Then Came You
Books | Fiction / Women
3.8
(169)
Jennifer Weiner
An unexpected love story… Jules Strauss is a Princeton senior with a full scholarship, acquaintances instead of friends, and a family she’s ashamed to invite to Parents’ Weekend. With the income she’ll receive from donating her “pedigree” eggs, she believes she can save her father from addiction. Annie Barrow married her high school sweetheart and became the mother to two boys. After years of staying at home and struggling to support four people on her husband’s salary, she thinks she’s found a way to recover a sense of purpose and bring in some extra cash. India Bishop, thirty-eight (really forty-three), has changed everything about herself: her name, her face, her past. In New York City, she falls for a wealthy older man, Marcus Croft, and decides a baby will ensure a happy ending. When her attempts at pregnancy fail, she turns to technology, and Annie and Jules, to help make her dreams come true.

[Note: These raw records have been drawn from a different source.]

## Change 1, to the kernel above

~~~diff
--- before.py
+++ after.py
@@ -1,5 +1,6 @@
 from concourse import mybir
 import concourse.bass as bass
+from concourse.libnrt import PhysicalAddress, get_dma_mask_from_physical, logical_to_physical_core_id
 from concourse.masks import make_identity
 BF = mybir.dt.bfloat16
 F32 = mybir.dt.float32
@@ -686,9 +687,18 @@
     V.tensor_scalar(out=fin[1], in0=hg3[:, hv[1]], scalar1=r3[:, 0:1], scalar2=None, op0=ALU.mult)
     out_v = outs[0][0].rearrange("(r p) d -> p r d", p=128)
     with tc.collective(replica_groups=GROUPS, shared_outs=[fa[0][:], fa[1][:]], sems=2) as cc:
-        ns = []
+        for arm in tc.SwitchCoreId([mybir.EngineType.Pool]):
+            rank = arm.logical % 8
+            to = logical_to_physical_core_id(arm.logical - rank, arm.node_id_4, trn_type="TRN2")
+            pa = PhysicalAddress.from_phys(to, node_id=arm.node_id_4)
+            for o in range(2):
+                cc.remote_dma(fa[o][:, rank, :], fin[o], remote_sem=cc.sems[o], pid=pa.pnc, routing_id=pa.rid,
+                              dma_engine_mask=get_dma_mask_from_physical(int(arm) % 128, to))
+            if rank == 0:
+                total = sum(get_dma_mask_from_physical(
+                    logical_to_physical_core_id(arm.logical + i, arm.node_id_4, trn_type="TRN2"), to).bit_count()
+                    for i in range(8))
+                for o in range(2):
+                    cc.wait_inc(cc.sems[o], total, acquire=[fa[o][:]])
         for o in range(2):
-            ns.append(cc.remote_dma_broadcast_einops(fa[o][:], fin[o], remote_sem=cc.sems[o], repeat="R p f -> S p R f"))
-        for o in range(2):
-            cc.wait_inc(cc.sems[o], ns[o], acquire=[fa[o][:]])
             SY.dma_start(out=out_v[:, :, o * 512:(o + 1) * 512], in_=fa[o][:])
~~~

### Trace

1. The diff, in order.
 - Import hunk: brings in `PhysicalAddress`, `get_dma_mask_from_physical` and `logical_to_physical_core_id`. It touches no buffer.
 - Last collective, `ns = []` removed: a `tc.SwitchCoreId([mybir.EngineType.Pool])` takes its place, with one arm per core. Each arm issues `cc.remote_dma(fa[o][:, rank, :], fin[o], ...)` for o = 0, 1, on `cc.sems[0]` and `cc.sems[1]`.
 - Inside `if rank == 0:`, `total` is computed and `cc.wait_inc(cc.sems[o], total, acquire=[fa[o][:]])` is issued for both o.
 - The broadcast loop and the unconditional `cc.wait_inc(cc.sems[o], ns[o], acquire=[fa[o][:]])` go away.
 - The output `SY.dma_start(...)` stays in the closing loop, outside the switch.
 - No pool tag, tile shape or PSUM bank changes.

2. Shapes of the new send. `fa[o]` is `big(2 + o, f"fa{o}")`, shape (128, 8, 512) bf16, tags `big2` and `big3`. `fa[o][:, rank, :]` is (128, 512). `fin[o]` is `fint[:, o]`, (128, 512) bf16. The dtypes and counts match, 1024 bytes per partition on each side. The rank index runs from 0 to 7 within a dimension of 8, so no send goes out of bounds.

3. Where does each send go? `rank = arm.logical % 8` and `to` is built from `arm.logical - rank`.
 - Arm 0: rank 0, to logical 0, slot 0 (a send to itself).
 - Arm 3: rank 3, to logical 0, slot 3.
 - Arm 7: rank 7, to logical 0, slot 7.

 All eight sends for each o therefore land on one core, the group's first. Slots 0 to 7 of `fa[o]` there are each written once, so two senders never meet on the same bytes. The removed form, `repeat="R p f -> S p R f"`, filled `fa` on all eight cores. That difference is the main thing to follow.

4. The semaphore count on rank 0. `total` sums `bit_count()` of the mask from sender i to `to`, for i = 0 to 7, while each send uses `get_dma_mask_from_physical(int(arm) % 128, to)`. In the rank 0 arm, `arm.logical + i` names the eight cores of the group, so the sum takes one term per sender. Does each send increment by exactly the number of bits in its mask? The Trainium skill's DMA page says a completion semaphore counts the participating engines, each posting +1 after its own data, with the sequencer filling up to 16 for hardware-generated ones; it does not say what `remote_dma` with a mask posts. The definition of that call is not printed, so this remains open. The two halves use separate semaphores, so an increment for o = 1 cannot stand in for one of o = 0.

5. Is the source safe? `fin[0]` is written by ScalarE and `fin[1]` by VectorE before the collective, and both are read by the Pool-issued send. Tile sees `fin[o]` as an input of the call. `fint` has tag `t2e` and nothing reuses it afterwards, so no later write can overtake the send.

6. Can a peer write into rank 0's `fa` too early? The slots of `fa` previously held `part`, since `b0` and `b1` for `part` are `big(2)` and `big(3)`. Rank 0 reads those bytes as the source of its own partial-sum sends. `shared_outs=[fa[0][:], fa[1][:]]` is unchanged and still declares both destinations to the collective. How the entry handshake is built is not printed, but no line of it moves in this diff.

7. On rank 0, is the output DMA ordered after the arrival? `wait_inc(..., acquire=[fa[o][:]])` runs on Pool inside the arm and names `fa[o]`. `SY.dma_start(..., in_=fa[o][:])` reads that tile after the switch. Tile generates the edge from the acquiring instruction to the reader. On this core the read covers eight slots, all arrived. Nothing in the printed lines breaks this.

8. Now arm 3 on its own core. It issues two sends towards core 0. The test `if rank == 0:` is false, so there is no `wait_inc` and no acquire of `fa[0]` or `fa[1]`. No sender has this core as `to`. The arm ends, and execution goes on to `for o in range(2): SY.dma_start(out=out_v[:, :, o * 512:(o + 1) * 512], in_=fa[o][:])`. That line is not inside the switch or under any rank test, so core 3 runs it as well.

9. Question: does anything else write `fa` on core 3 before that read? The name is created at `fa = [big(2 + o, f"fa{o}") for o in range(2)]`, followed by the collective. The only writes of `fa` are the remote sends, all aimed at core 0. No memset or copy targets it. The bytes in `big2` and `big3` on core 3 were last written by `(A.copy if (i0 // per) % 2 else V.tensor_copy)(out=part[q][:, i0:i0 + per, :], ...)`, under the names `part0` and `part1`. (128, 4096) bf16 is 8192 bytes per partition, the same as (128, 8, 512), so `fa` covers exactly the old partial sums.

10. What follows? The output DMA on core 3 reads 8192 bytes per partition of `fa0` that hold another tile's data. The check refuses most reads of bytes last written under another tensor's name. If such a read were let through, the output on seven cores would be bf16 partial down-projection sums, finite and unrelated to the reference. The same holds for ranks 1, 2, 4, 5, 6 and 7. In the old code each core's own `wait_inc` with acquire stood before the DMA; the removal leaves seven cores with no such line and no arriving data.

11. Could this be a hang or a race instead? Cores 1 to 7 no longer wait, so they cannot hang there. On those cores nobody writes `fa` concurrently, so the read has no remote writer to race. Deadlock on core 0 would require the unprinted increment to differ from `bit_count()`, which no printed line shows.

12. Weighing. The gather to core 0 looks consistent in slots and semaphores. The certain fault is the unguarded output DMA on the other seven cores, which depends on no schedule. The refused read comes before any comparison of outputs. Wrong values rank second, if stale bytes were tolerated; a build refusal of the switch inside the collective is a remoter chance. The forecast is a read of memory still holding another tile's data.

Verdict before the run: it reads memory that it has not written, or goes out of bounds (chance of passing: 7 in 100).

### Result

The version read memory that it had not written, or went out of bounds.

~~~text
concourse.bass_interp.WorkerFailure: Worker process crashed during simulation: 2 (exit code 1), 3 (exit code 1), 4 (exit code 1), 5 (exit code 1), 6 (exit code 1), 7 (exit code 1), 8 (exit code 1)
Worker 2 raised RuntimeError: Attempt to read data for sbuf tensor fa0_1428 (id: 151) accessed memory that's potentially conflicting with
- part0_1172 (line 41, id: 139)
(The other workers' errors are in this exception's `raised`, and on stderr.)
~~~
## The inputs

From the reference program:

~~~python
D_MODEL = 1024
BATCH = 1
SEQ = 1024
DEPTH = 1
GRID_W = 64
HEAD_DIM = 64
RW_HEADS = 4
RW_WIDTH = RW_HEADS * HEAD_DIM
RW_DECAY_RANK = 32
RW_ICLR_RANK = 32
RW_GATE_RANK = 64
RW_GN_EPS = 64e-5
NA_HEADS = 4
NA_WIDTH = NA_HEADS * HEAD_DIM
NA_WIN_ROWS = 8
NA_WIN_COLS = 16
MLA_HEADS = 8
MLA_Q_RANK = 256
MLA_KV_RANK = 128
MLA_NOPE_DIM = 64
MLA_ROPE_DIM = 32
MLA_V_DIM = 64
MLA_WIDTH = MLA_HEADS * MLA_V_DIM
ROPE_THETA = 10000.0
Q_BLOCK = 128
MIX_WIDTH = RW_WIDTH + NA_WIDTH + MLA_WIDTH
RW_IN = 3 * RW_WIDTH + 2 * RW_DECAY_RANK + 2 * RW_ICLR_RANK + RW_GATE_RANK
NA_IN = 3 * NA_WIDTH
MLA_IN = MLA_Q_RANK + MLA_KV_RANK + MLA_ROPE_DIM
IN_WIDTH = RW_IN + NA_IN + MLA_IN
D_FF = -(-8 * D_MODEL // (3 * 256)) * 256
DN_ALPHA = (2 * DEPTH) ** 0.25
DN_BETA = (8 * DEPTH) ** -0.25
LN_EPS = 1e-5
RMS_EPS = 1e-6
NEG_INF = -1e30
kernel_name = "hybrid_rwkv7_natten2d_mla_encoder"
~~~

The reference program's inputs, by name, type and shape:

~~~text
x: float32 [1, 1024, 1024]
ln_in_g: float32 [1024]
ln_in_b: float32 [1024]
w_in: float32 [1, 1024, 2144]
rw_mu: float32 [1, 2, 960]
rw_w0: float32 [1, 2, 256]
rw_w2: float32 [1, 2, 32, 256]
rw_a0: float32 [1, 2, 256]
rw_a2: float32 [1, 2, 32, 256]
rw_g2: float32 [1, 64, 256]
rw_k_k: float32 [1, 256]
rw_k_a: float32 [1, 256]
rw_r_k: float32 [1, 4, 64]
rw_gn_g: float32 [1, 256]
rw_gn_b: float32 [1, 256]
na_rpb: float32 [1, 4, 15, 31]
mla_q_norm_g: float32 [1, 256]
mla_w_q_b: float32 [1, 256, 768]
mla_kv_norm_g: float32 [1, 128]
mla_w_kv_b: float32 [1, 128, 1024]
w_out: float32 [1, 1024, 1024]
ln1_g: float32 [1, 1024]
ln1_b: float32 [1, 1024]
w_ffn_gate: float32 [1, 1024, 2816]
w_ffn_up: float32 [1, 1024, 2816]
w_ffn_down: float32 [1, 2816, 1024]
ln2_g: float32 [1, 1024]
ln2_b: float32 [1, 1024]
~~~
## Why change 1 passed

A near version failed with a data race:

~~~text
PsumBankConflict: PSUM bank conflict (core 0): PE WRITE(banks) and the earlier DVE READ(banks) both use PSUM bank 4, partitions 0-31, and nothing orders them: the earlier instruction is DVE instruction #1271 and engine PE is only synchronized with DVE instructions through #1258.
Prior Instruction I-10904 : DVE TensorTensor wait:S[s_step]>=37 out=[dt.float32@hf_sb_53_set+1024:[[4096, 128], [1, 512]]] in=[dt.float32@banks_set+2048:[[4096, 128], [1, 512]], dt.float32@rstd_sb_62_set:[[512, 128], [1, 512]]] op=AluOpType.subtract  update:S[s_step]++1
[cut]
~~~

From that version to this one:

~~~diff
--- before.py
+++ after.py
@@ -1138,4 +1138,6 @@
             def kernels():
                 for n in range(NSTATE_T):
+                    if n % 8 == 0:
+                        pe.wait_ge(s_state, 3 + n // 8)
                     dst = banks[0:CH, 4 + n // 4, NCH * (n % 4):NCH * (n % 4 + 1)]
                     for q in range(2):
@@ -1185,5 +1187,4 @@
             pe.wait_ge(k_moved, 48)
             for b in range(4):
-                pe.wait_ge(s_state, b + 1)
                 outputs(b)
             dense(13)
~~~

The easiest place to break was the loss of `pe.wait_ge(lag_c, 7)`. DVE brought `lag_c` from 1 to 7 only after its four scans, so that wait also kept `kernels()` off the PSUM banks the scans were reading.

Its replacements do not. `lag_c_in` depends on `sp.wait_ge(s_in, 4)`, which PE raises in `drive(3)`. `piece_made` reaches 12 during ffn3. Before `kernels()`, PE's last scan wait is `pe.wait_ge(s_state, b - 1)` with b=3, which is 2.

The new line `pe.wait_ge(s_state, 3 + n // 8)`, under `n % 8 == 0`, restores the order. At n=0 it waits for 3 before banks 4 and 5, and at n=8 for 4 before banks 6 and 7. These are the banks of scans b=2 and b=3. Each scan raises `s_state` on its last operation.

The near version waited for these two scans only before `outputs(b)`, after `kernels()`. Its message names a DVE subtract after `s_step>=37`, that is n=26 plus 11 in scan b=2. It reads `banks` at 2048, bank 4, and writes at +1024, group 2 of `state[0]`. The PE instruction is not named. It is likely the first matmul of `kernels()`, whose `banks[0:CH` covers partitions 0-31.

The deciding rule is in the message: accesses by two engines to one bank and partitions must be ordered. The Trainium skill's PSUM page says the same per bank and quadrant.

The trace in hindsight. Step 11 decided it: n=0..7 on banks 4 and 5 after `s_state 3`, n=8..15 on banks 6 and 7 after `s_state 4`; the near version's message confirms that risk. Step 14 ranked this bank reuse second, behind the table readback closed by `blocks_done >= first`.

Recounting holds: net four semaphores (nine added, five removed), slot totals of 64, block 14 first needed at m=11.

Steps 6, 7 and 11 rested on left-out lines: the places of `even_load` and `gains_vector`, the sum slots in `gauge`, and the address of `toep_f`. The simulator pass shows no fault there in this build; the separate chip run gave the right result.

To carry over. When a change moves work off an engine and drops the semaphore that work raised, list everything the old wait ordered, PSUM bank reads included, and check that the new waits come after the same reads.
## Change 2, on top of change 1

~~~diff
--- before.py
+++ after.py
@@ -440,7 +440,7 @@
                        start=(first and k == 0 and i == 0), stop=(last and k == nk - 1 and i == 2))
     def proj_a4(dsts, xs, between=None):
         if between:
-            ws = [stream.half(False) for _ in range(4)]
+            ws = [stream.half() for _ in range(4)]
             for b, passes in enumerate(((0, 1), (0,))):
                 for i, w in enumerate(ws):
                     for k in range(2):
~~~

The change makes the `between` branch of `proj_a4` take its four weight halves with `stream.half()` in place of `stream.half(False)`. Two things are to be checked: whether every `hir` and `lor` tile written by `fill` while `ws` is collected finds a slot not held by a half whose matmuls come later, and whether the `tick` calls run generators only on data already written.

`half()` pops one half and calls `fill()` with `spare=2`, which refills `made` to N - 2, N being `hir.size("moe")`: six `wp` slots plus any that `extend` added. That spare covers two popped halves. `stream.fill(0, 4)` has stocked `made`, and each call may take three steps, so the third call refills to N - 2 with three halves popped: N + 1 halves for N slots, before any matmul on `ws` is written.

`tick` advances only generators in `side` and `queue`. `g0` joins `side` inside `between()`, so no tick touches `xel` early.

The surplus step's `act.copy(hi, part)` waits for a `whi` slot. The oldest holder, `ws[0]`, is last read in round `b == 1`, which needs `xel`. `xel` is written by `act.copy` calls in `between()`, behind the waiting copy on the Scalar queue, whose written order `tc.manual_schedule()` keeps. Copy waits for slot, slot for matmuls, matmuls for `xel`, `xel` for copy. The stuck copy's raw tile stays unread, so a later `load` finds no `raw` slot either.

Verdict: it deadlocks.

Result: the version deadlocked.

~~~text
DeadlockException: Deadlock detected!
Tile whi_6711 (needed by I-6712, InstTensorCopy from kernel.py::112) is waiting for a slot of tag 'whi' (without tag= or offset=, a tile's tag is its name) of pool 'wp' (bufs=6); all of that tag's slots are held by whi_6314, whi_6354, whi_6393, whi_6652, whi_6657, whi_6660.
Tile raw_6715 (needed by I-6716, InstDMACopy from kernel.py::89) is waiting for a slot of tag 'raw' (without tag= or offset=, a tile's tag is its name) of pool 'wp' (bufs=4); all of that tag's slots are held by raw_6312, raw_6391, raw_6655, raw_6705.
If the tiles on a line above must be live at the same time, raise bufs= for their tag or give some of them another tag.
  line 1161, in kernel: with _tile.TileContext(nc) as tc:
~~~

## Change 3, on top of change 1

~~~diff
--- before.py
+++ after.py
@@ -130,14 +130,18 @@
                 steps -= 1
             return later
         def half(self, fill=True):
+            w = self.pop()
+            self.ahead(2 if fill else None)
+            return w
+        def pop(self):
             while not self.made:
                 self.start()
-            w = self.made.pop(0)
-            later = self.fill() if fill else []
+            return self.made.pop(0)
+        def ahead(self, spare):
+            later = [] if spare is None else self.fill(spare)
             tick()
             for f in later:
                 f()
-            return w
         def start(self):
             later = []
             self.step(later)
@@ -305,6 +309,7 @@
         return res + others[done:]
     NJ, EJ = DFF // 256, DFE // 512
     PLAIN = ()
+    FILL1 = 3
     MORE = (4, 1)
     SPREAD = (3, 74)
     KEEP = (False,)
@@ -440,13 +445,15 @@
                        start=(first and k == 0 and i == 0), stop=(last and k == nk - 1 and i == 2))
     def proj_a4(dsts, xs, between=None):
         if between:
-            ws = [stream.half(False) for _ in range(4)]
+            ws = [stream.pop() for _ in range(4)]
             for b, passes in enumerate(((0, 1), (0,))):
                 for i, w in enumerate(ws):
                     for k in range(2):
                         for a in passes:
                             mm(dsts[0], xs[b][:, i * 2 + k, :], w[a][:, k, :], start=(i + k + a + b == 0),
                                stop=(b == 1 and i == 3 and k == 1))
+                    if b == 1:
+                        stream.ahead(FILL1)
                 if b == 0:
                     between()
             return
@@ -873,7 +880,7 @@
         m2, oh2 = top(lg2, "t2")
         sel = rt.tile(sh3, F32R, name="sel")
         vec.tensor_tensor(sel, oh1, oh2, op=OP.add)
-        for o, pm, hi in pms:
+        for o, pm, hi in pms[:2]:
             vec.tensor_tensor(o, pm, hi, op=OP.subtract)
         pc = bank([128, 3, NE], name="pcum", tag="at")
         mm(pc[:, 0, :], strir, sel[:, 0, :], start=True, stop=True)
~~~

But each of their plans is thrown into disarray when Marcus’ daughter Bettina, intent on protecting her father, becomes convinced that his new wife is not what she seems… With startling tenderness and laugh-out-loud humor, Jennifer Weiner once again takes readers into the heart of women’s lives in an unforgettable, timely tale that interweaves themes of class and entitlement, surrogacy and donorship, the rights of a parent and the measure of motherhood.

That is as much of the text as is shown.